I'm taking a second look at the architecture for my multiplayer game, and I'm revisiting pros/cons of using TCP vs UDP.
The game is currently using TCP/IP and that's what I'm used to. I used to work at one of the major poker networks and we had game servers running about 5000 players on each server instance without problems.
However, poker is very forgiving in terms of latency.
My current game is a sort of RPG/Strategy hybrid, where you move around on a world map of a fantasy world (reminiscent of the world map of old school RPGs such as Ultima 4 or early Final Fantasy).
Bandwidth usage / Simultaneous connections
Since the typical play time will be around 5-10 minutes a day(!), even a huge player base will only show a rather modest amount of simultaneous players.
In addition, the game is split into game worlds that each only hold around 100 players, so 1-2 simultaneous players in a single game world would probably be standard. Add to this that in general you only see the actions of players in the exact same world grid as yourself - and the world is 80x80, and it's easy to see that broadcasting results of a player's actions will only be a very modest addition to the bandwidth.
The hunt for responsiveness
Given the low requirements on simultaneous connections, we can look at the network as if there was just a single player.
Typically, a player will want to navigate around the map as fast as possible. This is especially true when "trading", i.e. moving from one well known village to another nearby village, trading goods. This could be something like "move west, move west, move north, trade, move south, move east, move east, trade" repeated over and over again.
Now, using a phone to play the game, even when the phone is connected to the same wifi router as the development computer, the time it takes to complete an action varies greatly in a seemingly random manner.
Since turns are taken in quick succession, this random delay feels even more jarring.
Animation will help a bit
As long as the delay isn't too long, using an animation (as opposed to directly updating the position as in the development version), will help smoothen the experience.
The longer the delay, the more of the longer delays are hidden, but at the same time all movement will be slower.
Game design
The current design basically takes each collected commands from all players in a world and process them command by command, sending notifications and state updates after each command has processed ok.
A client is guaranteed to either see a successful result, or get an "ActionFailed(<action type>, <reason>)" message back.
One of the fundamentals of the game is the fog of war.

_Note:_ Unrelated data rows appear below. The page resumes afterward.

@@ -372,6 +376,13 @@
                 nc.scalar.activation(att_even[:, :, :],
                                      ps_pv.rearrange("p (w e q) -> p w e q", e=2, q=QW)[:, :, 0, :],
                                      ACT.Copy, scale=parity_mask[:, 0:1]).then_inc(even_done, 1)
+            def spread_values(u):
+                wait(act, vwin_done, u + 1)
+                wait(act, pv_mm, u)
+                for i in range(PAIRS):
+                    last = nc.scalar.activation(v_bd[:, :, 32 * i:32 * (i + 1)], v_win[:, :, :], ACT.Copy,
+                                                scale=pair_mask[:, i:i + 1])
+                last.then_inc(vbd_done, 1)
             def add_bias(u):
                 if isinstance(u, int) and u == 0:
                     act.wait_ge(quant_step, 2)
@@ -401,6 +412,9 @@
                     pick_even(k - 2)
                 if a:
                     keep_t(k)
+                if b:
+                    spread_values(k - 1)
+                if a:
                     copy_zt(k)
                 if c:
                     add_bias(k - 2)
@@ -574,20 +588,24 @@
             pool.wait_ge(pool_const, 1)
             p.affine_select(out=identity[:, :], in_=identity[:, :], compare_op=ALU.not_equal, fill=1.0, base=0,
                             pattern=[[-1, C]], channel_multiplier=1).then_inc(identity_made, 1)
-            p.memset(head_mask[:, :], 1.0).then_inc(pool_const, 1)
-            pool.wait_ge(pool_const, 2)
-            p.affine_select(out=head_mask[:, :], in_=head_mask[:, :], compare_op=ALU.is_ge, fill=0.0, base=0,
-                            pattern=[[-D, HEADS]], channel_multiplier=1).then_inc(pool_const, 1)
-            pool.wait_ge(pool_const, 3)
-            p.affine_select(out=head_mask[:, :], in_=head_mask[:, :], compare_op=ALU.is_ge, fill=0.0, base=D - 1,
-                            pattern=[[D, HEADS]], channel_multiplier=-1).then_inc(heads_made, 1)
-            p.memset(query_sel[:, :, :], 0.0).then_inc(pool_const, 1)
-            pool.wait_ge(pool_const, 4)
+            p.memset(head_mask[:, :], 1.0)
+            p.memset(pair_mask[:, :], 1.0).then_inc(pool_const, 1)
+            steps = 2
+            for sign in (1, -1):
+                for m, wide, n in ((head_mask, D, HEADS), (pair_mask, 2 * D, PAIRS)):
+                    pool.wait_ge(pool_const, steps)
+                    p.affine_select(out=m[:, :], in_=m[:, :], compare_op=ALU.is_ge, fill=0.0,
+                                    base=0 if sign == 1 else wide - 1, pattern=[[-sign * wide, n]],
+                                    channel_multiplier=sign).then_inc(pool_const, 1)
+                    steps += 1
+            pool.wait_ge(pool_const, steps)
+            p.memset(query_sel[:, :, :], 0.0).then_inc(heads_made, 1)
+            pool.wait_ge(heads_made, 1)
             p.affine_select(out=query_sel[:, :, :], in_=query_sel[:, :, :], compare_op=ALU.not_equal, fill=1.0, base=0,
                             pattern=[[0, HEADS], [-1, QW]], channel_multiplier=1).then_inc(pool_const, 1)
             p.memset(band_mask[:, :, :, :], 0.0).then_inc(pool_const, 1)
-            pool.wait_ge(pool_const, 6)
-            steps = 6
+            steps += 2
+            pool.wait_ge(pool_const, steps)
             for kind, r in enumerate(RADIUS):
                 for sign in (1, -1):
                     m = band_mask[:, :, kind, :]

Initially, the entire map is hidden, and throughout a game (which may last over a month), each player gradually explores it. Secondly a player only sees other players in the exact same square.
Trying to imagine this game with UDP
Regardless of communications, it's essential that the client receives the server response to a move as there are three things that might happen that the client cannot predict:
1. The player clears part of the fog of war and reveals more of the map.
2. The player walks into a map location with one or more players, revealing their current sizes and more.
3. The player enters a part of the map that just changed due to another player's action (magic changed the environment, another player conquered that area, or built a fortification there)
4. Another player attacked, or in some other way constrained the player before the movement could be processed.
These issues are there regardless of transmission protocol.
(1) could be fixed sending the game map, but we still have (3) which are changes to the base game map.
(2) could be handles by sending the all players' locations and data, but we still have the chance that someone attacked or did something else to invalidate those values.
(3+4) these can't be known beforehand.
In other words, it looks like reliable UDP would be necessary.
How could reliable UDP be better than TCP?
One thing is that the game doesn't really care how the game changes are sent, so if we timed out the ack for update n, and we're in the process of sending n + 4, then it's ok to send [n, n + 1, n + 2, n + 3, n + 4] instead of [n + 4] and ignore timeouts for n + 1, n + 2, n + 3.
Mobile and wifi networks are fragile, UDP might have a better chance to recover from connection issues, as we don't need a reconnect.
But is it really?
UDP won't solve the original problem with variable latency over the network, it might not even help too much with the cases where packets are lost. And it definitely makes things more complex.
Help me - what's the verdict?
Implementing UDP would be fun, but I wouldn't mind using a low level solution such as eNet either. The question is if it will pay off.
I've tried to write down as much detail as I could. Hopefully someone has done something similar and has advice.
P.S. Computer and phone latency are two quite different things. Even using wifi, the phone is much slower with a significantly worse quality connection.